"Saya menilai peluang politik pasangan ini untuk menang di Pilkada Riau cukup terbuka," kata Pengamat Indonesian Public Institute (IPI) Jerry Massie dalam perbincangan dengan
Kantor Berita Politik RMOL, Rabu (7/3).
Menurutnya, sebagai anggota Komisi II DPR RI, sepak terjang Lukman juga tak perlu diragukan lagi. Di sisi lain, Riau diyakini Jerry butuh seorang pemimpin yang sudah malang melintang di dunia legislatif seperti Lukman.
"Beliau punya banyak pengalaman jadi dari sisi empiris pimpinan Komisi II DPR ini punya magnet yang kuat. Apalagi dia berpasangan dengan Hardianto wakil dari Gerindra,†jelasnya.
Selain itu, dari sisi popularitas maka Lukman bisa dikatakan unggul apalagi dia sudah cukup di kenal di DPR. Indikator lainnya, pendekatan yanh dilakukan Lukman juga cukup baik, sehingga menjadi alat pendukung untuk memperkuat kemenangannya nanti.

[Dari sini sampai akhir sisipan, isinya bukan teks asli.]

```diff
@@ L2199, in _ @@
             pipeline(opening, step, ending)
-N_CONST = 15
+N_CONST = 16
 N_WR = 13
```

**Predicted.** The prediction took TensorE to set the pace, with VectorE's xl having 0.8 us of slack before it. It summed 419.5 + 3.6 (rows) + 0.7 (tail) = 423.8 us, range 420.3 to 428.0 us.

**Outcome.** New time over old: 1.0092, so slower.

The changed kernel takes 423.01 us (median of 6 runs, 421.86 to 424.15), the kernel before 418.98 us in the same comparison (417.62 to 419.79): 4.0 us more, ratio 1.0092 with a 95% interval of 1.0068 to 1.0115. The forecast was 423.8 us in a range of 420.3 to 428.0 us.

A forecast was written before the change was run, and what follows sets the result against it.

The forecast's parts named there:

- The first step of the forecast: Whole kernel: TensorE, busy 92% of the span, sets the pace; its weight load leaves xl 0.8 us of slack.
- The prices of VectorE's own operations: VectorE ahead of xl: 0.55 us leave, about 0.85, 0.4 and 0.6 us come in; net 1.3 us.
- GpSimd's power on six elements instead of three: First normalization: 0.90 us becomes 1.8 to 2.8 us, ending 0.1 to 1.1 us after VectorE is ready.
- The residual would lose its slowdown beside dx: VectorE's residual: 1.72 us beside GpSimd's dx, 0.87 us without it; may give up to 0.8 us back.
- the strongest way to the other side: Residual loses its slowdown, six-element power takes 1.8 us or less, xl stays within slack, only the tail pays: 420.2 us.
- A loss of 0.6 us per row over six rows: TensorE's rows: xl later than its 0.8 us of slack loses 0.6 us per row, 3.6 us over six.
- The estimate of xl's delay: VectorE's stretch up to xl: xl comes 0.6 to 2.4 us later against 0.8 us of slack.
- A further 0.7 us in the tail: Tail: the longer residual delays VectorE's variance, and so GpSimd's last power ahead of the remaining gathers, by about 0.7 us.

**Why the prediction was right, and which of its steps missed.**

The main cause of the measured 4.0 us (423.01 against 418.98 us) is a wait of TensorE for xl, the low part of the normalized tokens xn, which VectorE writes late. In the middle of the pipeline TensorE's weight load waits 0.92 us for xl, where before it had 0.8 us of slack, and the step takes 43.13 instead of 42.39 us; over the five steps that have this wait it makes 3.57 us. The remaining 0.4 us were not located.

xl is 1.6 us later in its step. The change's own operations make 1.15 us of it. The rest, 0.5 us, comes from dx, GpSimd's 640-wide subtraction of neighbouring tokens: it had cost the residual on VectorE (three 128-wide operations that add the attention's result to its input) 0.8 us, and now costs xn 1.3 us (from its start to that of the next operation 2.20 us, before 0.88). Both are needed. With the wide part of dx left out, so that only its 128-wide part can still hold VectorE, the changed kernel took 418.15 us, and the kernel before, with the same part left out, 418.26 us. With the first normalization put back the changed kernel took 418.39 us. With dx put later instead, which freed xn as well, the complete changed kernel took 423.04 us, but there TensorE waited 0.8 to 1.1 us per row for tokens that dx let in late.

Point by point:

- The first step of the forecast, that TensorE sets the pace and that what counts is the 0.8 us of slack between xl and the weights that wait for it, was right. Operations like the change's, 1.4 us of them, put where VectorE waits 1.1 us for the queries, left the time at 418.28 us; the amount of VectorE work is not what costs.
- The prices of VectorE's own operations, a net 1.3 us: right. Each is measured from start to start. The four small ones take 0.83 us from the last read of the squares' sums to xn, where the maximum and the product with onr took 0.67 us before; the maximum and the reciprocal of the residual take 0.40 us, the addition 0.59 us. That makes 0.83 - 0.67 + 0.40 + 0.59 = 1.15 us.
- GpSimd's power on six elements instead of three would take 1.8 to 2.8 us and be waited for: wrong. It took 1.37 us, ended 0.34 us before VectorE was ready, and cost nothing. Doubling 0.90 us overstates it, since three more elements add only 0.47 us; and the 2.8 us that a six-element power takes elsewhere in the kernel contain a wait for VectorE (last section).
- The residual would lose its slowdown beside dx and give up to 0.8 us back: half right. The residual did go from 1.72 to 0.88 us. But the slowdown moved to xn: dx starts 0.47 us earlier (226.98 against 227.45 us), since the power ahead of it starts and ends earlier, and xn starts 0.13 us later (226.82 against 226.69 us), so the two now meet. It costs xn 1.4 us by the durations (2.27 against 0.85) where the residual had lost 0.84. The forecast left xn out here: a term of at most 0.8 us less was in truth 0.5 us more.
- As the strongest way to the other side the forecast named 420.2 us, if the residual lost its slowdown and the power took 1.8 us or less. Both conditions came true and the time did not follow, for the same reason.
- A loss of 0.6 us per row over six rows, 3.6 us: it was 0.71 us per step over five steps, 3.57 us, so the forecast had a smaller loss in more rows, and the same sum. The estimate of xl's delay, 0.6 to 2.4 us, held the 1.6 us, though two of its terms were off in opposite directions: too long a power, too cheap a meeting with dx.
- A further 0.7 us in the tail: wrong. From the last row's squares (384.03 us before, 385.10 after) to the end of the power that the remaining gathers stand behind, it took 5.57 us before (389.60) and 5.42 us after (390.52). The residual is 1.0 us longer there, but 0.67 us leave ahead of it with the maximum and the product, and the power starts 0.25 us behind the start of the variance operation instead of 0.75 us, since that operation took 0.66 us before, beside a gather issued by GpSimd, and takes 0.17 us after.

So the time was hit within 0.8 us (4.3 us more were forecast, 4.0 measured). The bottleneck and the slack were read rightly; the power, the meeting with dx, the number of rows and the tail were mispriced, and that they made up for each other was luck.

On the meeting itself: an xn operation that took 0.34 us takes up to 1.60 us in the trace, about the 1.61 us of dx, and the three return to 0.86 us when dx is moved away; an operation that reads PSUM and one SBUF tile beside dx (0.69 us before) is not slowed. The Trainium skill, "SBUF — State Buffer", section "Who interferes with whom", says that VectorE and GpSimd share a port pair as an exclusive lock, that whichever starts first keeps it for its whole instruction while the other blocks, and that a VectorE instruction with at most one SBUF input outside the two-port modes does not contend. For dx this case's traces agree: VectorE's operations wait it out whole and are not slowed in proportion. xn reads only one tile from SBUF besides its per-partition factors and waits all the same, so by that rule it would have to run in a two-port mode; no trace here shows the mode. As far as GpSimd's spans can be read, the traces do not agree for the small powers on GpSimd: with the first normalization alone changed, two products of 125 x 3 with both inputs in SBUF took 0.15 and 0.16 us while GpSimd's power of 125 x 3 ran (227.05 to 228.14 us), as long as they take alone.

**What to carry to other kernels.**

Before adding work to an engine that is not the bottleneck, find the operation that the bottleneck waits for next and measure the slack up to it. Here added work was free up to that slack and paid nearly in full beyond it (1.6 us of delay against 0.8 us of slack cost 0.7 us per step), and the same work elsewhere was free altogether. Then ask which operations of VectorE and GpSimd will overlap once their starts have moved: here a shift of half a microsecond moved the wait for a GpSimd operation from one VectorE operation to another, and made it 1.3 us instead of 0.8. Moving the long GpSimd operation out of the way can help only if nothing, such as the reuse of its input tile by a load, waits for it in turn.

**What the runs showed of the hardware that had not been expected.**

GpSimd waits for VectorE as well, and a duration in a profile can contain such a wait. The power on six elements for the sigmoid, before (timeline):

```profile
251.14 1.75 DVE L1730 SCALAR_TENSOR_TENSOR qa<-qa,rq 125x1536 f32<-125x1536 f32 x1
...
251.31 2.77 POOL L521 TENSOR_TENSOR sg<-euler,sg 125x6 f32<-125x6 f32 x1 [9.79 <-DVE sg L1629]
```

"Pemilih di Riau bukan pemilih apatis, skeptis tapi rasional. Pemilih tradisional juga ada tapi masih rasional yang dominan. Mereka tahu siapa pemimpin yang mampu membawa daerah ini maju," kata dia.
Menurutnya, duet PKB-Gerindra ini memang sulit dibendung. Meski, lawan yang dihadapi agak berat yakni calon petahana Arsyadjuliandi Rachman dari Partai Golkar dan Suyatno.
Terlepas dari itu, Jerry yakin, gabungan dua partai ini bisa mumpuni yakni legislatif dan PKB 6 suara, ditambah Gerindra dengan 7 kursi di DPRD Riau dari 65 kursi.
"Saya yakin survei dari lembaga terkemuka yang telah melaksanakan survei calon gubernur dan Wakil Gubernur Riau 2018 ini adalah Lembaga Survei Indonesia (LSI), Indo Barometer, PolMark Research Center (PRC) dan SaifulMujani Research & Consulting (SMRC) cukup kredible uang menempatkan Lukman di posisi puncak," jelasnya.
Ke depan di tangan Lukman, Jerry yakin Riau akan berubah dan maju apalagi jargon mereka "Jaman Now".